(Stored items)
[Start of Attachment]
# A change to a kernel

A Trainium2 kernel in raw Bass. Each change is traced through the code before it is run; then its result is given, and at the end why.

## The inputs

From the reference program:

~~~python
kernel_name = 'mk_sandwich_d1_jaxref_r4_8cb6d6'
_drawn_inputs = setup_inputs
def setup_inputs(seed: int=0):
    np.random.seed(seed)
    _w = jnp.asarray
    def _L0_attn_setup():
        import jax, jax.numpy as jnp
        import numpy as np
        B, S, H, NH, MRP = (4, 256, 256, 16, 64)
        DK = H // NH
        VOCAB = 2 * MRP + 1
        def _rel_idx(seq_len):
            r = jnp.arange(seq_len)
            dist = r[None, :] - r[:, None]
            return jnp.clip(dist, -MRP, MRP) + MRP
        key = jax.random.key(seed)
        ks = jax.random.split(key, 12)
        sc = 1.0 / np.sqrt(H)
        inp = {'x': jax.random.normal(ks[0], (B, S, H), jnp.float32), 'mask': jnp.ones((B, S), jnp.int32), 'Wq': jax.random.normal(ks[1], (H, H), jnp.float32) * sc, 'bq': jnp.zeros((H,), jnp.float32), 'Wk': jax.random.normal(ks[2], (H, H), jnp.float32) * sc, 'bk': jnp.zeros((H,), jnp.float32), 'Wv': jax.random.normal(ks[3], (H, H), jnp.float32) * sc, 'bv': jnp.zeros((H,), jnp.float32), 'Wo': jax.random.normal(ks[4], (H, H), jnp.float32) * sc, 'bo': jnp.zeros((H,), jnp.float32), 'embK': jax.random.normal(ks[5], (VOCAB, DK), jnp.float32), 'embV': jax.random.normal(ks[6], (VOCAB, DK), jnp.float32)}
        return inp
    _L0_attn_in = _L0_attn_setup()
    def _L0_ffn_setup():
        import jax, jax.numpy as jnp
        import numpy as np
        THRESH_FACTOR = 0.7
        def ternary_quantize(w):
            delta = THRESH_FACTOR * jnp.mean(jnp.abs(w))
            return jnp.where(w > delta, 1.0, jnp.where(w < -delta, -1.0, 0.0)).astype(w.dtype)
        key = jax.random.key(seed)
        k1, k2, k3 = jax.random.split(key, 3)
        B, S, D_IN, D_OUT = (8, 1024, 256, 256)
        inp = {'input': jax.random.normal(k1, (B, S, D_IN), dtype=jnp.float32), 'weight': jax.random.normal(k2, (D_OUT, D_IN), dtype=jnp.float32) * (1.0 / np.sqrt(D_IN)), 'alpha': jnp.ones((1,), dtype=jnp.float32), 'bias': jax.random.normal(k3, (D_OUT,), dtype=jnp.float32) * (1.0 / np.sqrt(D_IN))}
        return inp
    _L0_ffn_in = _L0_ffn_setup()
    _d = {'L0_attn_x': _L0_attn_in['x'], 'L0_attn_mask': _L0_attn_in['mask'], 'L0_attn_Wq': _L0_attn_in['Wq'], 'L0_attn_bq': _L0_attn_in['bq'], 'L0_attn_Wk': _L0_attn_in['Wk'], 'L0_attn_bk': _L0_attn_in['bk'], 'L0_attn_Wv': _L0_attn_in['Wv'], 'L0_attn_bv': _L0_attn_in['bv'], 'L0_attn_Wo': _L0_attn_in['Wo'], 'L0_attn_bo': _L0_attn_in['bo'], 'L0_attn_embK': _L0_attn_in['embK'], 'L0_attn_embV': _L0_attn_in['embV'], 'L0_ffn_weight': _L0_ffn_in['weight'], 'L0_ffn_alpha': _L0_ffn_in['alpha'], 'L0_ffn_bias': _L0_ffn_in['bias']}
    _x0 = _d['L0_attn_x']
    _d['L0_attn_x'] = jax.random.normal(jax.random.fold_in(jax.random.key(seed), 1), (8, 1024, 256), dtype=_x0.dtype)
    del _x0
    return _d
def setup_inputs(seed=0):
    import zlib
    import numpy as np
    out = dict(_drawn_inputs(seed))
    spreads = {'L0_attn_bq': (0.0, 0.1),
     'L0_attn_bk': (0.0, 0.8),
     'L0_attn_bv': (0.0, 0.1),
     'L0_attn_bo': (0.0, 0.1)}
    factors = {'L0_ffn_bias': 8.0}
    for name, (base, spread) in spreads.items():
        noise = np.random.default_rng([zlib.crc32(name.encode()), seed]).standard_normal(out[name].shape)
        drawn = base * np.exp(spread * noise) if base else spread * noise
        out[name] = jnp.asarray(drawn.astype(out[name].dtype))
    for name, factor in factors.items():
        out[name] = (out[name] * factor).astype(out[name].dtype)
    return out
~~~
[End of Attachment]
• WORK ITEM:
Beginning with the top line of the data above, output every line exactly until the one that contains "DK = H // NH", and include that one too.

• SOLUTION:
# A change to a kernel

A Trainium2 kernel in raw Bass. Each change is traced through the code before it is run; then its result is given, and at the end why.

## The inputs

From the reference program:

~~~python
kernel_name = 'mk_sandwich_d1_jaxref_r4_8cb6d6'
_drawn_inputs = setup_inputs
def setup_inputs(seed: int=0):
    np.random.seed(seed)
    _w = jnp.asarray
    def _L0_attn_setup():
        import jax, jax.numpy as jnp
        import numpy as np
        B, S, H, NH, MRP = (4, 256, 256, 16, 64)
        DK = H // NH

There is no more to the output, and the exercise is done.